A subtropical site, for instance, can have quite severe frosts, cold winds, torrential summer rains and 7-9 months of drought, so that it needs the strategies, earthworks and species suited to temperate, arid and tropical humid climatic regimes.
However, it is true that soils and climatic characteristics do dictate the specific broad design responses.
Some special topics or the humid tropics are those of soils, mulch sources, planning for polyculture and appropriate house construction, each of which is given a unit.
In the wet tropics, heat and high rainfall would leach most mobile nutrients from soils, except for the biomass of the great variety of plants, which contain 80-90% of the available nutrients.
Humus is an essential soil fraction and humus creation must be given considerable emphasis as prerequisite to sustainability.
Inappropriate strategies are those of bare-soil cultivation or intensive clearing and burning in short cycles (less than 8 years or so) for cropping.
Appropriate strategies involve complex and multi-storied plant systems designed to yield basic staples, create mulch and preserve soil nutrients.

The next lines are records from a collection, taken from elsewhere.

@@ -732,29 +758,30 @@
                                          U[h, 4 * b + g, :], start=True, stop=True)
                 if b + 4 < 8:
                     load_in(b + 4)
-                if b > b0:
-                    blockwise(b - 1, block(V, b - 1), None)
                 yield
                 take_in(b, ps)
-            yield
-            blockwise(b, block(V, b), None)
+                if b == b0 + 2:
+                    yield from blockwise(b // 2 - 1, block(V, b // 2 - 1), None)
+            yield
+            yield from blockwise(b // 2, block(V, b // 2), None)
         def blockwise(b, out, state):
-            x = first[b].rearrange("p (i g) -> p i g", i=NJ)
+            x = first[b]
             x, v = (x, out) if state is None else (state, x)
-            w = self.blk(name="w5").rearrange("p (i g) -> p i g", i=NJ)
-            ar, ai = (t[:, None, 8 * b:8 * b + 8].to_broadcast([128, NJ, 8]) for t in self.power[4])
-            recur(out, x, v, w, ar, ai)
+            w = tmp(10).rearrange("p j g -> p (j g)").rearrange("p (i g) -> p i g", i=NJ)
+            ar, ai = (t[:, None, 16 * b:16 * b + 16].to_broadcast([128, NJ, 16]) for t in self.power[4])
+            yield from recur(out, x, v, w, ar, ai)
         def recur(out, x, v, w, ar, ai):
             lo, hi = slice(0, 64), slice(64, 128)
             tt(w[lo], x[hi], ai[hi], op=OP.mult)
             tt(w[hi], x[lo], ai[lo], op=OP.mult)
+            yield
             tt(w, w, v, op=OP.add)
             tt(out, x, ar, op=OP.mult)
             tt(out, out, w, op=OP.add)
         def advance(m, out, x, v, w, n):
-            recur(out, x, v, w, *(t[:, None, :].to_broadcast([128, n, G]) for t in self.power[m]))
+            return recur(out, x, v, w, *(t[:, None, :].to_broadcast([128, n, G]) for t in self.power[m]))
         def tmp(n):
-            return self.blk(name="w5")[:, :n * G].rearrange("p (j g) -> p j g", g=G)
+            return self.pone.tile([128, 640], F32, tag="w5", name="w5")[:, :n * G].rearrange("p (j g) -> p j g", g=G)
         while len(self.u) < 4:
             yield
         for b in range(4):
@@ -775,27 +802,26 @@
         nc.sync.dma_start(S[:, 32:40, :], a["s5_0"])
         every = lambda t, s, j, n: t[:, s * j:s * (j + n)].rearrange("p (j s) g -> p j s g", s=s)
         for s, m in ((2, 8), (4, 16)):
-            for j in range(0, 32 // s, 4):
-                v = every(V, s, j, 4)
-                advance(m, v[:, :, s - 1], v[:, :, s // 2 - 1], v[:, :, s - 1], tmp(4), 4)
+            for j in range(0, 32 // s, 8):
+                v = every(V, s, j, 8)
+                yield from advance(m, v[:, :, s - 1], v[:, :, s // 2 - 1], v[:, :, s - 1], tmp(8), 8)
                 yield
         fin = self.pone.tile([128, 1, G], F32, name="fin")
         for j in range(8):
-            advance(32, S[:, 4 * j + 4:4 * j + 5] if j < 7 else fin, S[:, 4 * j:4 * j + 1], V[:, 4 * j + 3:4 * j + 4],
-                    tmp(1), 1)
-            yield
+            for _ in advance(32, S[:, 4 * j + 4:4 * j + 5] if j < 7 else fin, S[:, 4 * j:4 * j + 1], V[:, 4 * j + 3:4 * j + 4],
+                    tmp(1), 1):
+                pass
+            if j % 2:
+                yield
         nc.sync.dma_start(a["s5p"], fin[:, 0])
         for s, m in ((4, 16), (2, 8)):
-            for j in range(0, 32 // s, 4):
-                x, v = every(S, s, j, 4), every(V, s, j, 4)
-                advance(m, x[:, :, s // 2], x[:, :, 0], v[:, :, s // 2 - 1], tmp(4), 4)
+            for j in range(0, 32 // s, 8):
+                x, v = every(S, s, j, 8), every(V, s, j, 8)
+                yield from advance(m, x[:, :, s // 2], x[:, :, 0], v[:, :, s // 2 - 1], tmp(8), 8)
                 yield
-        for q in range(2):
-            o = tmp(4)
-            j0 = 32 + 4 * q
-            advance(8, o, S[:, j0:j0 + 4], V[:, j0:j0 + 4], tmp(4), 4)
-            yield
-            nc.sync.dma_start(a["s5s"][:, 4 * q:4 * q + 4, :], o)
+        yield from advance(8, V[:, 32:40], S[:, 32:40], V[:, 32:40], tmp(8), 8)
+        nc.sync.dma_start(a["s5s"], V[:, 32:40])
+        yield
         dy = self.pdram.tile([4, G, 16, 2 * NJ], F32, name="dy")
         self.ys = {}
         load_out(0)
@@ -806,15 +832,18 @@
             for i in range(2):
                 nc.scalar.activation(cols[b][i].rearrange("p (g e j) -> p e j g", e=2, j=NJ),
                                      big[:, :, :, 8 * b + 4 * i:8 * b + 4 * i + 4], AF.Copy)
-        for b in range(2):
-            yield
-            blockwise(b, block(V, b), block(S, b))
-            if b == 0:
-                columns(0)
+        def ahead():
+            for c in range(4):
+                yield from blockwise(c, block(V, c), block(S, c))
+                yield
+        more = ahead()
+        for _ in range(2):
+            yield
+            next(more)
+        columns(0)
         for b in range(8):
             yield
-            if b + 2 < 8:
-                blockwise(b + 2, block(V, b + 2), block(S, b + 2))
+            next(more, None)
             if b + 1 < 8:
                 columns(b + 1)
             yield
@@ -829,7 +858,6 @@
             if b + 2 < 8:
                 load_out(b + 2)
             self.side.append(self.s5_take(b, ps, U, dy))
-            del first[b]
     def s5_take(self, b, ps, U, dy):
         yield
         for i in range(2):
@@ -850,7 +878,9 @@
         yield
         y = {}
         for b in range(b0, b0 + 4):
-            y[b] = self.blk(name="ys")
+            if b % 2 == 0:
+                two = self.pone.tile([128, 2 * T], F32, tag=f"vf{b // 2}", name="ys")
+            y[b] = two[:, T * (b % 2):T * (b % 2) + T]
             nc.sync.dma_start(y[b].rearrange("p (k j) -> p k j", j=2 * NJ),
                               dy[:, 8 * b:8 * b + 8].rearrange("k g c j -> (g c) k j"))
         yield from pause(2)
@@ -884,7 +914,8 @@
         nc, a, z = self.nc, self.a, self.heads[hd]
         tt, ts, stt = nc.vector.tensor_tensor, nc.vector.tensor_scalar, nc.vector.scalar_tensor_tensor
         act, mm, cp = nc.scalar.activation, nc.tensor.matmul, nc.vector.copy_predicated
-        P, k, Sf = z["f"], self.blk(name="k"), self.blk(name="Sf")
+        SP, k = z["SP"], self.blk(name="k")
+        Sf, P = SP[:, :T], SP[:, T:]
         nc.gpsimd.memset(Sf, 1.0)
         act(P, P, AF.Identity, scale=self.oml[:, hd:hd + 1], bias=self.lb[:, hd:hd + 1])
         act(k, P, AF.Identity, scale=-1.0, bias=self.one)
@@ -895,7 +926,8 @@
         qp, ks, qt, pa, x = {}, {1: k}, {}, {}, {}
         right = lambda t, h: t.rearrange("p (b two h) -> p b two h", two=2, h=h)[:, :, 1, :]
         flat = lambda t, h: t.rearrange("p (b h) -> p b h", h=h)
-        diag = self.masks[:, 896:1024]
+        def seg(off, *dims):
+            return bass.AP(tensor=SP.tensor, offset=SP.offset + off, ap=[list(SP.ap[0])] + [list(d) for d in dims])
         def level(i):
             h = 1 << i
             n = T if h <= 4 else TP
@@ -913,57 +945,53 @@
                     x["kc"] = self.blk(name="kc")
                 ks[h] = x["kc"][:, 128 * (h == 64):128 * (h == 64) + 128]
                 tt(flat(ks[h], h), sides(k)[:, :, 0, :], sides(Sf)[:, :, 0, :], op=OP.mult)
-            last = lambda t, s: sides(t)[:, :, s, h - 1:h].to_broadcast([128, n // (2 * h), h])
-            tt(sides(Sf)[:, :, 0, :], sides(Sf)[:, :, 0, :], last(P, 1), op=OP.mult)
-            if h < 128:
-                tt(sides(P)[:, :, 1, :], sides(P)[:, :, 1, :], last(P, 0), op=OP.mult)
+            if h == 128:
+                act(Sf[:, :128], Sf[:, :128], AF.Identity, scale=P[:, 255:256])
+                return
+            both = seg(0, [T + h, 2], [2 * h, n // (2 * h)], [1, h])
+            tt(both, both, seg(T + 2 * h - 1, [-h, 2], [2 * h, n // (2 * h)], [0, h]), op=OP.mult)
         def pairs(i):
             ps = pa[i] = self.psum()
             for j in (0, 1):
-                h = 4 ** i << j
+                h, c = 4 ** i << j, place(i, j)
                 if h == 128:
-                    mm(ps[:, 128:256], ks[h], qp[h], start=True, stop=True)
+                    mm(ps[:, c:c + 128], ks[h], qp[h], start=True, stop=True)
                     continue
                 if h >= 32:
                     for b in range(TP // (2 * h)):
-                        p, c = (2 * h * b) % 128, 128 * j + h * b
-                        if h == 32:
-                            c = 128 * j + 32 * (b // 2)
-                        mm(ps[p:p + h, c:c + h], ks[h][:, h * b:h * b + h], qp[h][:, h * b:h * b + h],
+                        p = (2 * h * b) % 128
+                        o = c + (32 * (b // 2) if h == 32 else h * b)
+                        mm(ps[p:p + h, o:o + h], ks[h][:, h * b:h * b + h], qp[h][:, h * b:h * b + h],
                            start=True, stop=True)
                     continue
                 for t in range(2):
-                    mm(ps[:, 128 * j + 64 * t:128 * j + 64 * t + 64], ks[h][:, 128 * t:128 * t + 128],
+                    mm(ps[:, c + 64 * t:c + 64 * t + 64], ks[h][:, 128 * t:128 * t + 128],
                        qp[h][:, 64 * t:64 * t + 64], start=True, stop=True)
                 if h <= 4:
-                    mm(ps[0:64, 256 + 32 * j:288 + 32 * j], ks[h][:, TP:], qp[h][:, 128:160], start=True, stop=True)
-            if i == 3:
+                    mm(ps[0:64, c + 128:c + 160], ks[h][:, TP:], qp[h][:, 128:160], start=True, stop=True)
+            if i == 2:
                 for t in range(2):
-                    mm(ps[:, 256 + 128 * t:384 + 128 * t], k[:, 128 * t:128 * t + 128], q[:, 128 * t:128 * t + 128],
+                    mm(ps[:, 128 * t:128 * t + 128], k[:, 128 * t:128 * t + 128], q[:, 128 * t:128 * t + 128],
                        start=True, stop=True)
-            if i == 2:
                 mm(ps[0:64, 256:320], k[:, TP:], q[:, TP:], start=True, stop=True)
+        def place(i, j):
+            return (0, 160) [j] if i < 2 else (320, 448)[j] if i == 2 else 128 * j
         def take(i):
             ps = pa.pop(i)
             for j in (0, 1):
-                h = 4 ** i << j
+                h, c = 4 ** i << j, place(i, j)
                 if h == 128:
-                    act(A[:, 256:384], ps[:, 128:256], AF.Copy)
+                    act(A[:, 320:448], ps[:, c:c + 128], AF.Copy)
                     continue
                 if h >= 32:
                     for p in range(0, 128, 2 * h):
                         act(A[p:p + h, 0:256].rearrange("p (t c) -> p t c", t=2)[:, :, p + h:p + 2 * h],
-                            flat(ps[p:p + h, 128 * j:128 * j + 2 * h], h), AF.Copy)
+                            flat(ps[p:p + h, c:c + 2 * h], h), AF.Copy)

James Fox in Harvest of the Palm (1977) has been one of the few who have analyzed the social changes and loss of self-reliance following the abandonment of ancient and balanced palm polyculture in Indonesia.
Ancient tropical civilizations have been noted for their stability, indicating that sustainable land use patterns are an essential prerequisite for social harmony.
The Food and Agriculture Organization of the United Nations ( FAO) admits to failure in transferring mechanized monoculture systems (barely sustainable in temperate moist areas) to fragile African or tropical soils.
It is a wonder that this was tried at all in modern times; the clearing and cultivation of tropical soils has for decades proved disastrous and most ecologists would have predicted this failure by the early 1950’s.
Complex perennial fodder and food systems are known to be stable, but are not as yet part of the officially funded agricultures from such sources as the World Bank.
Deserts present even more fragile systems and need greater skills to stabilize and manage. The most inappropriate advisor is an agriculturalist trained in “modern” techniques.
What are needed are continuous local education of experienced people and a lateral transfer of their evolved skills. Emphasis in such education should range from an analysis of health and environmental problems to practical solutions, with sophisticated plant and animal technological assemblies adapted to local food preferences, nutritional needs and cultural requirements.
Romantic literature on the “easy” tropical life leaves out the skin cancers, rodent ulcers, dengue fever, filaria, malaria, chronic bowel and skin disease and the constant battle with rampant growth that is an everyday experience at Latitudes 0-25°.
That, and the pythons, ticks, termites, rain, mould and lethargy caused by heat exhaustion. With the increasing loss of atmospheric ozone, it is folly for fair or red-haired Europeans to expose bare skin to the tropical sun – a cause of skin cancer in Australia and “haole rot” (a form of fungal bleaching of the skin) in Hawaii.
Humid heat induces a lethargy compounded by chronic illness in many populations. Waterborne and mosquito-transmitted diseases are almost impossible to totally control, given the aerial reservoirs of water developed by palms and bromeliads.
In houses, induced cross-ventilation and careful construction for mosquito control are essentials, as are plant systems based on a tree species polyculture; the two combine very well to reduce climatic extremes.
We can largely emulate the tropical forests themselves in our garden systems, establishing a dominant series of legumes, palms and useful trees with a complex understory and ground layer of useful herbaceous and leguminous food and fodder plants; vines and epiphytes can complex this situation as it evolves.
In the wet-dry tropics, more open palm polyculture is appropriate; the excesses of heat, light and rain are best modified by an open canopy of palm fronds and the fern-like leaves of tree legumes.